ヨーロッパの21人の高い身分の女性たちが愛したお菓子、開発したと言われるお菓子を、美しく重厚感のあるイラストとともに紹介するレシピ本。歴史の古いお菓子たちの誕生の背景と、それにまつわる貴族たちのドラマ。
歴史&お菓子レシピというユニークな構成と、筆者の少女時代からの憧れを加味した美しく夢の世界のような雰囲気の絵本。しかし、その美しく豪華で華やいだ雰囲気の、甘いお菓子の背景は厳しく残酷な歴史の流れの中に生きた人間のドラマがあった。
夫の関心を引くために、愛人との蜜月に、主人を慰めるために…たくさんのお菓子が登場している。貴婦人だけでなく、召使が開発したお菓子などお菓子の経歴は色とりどり。気高く上品な雰囲気で、今もなお人々に愛されるお菓子たちの影の部分も知ると、魅力が更に増す気がする。
現代に生きるお姫様として、著者が実際に会ったことのある人物も紹介され、歴史が今のこの時につながっている感じが素晴らしい。
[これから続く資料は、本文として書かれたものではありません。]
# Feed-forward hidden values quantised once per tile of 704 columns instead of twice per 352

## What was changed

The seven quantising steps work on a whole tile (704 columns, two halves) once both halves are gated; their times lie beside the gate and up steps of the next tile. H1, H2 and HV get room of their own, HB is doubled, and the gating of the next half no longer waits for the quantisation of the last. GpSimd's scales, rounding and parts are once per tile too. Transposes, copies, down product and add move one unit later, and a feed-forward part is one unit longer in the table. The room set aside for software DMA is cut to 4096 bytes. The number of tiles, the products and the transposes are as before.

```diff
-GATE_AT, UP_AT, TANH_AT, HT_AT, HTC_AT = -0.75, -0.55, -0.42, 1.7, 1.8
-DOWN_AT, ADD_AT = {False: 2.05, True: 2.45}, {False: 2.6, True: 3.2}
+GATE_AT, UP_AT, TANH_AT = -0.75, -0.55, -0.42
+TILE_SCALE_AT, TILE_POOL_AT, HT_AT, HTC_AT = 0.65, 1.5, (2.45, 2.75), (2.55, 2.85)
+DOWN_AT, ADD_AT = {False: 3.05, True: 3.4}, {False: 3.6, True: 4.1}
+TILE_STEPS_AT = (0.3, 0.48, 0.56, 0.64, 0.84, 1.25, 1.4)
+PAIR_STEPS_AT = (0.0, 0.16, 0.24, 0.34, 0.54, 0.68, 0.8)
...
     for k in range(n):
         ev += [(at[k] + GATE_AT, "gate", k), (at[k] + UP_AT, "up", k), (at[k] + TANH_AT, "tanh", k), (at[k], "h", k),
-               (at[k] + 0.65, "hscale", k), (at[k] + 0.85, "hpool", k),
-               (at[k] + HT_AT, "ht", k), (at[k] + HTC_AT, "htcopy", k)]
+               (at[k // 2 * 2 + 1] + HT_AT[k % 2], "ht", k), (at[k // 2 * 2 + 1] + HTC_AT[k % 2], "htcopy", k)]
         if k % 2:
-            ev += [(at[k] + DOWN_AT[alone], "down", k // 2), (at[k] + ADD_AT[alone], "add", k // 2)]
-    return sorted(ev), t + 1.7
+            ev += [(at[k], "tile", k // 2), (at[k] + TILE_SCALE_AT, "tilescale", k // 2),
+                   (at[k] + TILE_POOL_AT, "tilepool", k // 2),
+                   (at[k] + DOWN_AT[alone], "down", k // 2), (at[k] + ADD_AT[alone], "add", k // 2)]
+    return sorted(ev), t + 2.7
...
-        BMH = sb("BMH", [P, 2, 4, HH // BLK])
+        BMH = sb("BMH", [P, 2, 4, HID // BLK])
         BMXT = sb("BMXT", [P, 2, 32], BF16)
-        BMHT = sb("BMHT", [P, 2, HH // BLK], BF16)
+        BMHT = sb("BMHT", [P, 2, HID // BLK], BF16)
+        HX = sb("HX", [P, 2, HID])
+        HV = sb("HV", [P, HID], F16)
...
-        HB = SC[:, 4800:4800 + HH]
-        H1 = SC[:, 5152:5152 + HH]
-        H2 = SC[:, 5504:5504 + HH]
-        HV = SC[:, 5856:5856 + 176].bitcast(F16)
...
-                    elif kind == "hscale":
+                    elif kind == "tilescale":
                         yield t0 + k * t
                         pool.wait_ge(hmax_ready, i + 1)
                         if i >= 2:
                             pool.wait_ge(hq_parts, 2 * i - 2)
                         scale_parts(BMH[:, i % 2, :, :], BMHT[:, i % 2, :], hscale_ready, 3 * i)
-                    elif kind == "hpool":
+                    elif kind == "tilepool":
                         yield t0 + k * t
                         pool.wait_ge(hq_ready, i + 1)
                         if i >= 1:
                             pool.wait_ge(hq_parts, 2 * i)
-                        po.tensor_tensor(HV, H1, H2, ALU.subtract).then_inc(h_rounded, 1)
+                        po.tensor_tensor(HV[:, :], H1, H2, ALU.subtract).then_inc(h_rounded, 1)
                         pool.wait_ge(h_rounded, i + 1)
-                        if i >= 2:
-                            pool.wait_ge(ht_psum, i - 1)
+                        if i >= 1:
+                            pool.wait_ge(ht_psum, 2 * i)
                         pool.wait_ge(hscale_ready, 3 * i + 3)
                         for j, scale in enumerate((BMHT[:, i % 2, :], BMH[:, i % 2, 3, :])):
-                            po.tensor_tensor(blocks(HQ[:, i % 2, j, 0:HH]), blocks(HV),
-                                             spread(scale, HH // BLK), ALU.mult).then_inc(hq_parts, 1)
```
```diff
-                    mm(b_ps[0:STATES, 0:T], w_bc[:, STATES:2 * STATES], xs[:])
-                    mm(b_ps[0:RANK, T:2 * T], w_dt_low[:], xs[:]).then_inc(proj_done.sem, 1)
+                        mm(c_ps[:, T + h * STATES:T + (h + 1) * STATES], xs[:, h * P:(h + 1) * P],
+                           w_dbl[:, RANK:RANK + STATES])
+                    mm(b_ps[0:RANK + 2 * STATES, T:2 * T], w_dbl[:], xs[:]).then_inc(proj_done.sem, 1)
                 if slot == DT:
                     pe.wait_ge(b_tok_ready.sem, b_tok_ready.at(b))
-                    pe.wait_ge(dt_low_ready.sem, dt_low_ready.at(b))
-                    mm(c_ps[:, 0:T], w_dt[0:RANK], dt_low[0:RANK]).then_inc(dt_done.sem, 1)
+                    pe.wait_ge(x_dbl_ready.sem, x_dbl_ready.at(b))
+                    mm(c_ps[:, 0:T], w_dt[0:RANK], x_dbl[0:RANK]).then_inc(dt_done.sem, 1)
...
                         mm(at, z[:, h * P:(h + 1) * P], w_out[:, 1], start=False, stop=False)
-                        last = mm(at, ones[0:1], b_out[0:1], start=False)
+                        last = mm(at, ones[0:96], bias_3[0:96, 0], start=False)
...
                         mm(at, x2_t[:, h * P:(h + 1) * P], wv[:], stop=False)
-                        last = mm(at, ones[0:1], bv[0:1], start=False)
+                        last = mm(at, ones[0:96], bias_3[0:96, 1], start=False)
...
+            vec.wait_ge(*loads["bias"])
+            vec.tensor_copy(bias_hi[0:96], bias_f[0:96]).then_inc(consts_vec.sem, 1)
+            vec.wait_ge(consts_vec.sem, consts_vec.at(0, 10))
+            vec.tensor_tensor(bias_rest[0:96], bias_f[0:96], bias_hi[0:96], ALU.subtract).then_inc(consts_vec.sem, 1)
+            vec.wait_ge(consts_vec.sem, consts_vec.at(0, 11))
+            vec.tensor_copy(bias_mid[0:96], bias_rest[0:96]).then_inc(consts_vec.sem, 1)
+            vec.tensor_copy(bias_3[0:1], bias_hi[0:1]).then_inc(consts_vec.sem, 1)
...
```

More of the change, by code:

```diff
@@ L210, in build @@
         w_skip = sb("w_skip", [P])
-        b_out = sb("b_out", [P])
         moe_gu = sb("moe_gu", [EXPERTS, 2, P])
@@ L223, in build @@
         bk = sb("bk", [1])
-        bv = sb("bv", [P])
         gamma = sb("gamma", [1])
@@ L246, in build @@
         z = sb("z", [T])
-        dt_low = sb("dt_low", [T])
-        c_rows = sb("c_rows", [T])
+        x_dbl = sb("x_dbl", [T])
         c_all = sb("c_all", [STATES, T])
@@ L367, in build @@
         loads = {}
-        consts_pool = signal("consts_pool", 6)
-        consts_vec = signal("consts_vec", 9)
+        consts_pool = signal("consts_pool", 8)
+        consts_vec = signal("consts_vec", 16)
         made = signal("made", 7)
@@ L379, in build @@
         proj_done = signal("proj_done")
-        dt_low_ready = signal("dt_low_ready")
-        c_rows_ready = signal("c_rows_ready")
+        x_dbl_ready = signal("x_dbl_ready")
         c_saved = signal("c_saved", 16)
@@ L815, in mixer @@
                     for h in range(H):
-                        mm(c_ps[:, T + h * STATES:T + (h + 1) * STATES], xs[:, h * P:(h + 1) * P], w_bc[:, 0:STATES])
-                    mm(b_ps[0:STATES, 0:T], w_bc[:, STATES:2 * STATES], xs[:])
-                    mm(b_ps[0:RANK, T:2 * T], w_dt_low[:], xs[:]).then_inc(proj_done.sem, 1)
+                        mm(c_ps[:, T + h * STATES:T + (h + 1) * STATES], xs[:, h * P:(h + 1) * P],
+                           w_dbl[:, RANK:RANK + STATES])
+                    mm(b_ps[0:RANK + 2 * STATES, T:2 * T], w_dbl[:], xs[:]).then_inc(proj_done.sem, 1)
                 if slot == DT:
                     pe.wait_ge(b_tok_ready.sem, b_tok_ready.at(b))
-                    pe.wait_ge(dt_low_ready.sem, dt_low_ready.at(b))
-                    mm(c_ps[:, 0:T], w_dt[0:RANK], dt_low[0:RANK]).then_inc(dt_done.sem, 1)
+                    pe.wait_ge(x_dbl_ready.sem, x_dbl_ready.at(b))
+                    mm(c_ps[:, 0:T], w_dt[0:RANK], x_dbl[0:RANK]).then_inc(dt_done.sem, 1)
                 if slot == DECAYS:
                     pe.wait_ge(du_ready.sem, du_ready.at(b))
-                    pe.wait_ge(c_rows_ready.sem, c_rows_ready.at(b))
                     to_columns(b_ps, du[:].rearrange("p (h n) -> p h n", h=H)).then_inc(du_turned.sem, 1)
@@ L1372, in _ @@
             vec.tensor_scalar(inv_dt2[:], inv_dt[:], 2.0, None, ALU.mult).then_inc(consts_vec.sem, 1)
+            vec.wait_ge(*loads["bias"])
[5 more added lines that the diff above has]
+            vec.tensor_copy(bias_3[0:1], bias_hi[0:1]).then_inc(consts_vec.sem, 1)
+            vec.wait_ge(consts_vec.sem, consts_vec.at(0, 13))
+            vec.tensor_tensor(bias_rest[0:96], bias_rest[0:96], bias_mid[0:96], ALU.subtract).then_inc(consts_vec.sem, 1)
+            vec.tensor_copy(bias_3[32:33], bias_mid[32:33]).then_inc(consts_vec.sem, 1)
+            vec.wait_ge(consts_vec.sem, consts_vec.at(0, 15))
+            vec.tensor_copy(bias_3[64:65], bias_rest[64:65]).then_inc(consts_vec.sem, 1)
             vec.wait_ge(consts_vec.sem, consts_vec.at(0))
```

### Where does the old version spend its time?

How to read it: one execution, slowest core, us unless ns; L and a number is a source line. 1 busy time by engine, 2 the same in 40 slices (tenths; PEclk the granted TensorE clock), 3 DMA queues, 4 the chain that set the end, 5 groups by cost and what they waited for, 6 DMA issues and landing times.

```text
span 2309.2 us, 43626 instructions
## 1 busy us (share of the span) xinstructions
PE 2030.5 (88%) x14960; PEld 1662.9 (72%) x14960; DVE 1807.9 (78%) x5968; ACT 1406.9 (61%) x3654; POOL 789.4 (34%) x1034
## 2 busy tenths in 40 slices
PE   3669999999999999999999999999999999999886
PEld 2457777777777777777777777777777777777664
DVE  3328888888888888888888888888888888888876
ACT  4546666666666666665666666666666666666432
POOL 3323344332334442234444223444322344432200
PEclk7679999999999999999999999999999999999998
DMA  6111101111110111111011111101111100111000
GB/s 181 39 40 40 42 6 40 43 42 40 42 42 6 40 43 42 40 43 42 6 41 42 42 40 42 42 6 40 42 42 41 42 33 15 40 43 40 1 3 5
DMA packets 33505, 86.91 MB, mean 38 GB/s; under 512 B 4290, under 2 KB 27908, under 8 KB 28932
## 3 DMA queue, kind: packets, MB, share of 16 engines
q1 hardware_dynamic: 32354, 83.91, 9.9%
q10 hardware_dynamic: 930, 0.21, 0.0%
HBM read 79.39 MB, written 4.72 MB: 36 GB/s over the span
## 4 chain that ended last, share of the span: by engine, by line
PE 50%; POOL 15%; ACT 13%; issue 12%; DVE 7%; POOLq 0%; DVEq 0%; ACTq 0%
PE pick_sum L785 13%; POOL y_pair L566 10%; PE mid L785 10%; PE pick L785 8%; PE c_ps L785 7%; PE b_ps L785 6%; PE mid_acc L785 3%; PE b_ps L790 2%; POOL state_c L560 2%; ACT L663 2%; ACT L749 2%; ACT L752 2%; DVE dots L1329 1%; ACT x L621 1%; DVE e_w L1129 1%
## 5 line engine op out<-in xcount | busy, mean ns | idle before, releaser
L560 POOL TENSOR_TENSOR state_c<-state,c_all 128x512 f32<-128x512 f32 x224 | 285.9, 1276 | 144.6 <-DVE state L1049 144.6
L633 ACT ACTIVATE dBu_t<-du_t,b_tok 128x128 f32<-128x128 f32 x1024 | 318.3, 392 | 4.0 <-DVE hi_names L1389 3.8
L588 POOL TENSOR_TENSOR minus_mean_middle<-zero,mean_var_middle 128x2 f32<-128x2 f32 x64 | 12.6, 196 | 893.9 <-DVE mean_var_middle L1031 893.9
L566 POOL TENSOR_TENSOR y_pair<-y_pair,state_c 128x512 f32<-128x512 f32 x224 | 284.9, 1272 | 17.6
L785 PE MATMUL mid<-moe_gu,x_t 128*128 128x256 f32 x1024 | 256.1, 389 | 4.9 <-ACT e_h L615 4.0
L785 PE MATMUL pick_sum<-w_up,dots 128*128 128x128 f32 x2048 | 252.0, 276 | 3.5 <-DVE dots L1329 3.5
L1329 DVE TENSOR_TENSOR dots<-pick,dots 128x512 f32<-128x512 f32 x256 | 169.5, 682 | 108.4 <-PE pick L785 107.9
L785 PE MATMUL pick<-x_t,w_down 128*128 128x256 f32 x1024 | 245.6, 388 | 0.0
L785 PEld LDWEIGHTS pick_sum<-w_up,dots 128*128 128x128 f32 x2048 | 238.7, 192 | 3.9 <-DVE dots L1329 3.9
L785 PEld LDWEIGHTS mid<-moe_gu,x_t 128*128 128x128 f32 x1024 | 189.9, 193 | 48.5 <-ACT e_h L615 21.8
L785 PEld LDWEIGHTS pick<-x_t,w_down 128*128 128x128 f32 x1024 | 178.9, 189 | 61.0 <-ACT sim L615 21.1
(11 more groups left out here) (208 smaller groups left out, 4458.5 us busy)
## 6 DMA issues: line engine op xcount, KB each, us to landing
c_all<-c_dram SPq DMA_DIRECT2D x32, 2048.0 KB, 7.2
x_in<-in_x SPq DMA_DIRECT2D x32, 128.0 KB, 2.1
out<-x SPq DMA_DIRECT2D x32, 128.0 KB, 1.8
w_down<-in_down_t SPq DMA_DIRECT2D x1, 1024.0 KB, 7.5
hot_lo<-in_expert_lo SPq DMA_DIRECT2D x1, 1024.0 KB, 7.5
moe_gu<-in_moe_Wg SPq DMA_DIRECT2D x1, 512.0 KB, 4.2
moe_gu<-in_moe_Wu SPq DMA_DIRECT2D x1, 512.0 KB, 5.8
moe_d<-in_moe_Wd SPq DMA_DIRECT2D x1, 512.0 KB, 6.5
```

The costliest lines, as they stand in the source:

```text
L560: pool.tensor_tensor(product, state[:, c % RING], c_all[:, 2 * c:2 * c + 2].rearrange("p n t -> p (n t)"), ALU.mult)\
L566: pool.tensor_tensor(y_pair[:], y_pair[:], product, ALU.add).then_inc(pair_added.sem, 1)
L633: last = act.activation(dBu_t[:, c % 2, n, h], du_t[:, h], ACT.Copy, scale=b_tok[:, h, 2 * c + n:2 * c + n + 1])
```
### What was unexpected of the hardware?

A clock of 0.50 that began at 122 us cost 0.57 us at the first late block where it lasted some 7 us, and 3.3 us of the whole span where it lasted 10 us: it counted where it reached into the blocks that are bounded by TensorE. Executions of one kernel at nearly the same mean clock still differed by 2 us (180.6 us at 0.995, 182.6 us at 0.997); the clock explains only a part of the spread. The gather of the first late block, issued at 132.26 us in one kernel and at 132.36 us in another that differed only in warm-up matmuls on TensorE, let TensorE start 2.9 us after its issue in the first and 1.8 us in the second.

美しいものは、どの時代にも好まれる。心が豊かに潤う一冊であり、思い立ったら実際に作って体験してみる事もできる。どの時代のお姫様よりも、実は現代の私たちの方が物質・情報的には圧倒的に豊かである。昔の貴族の雰囲気を庶民が楽しめるなどとは、当時の人は思いもよらなかったに違いない。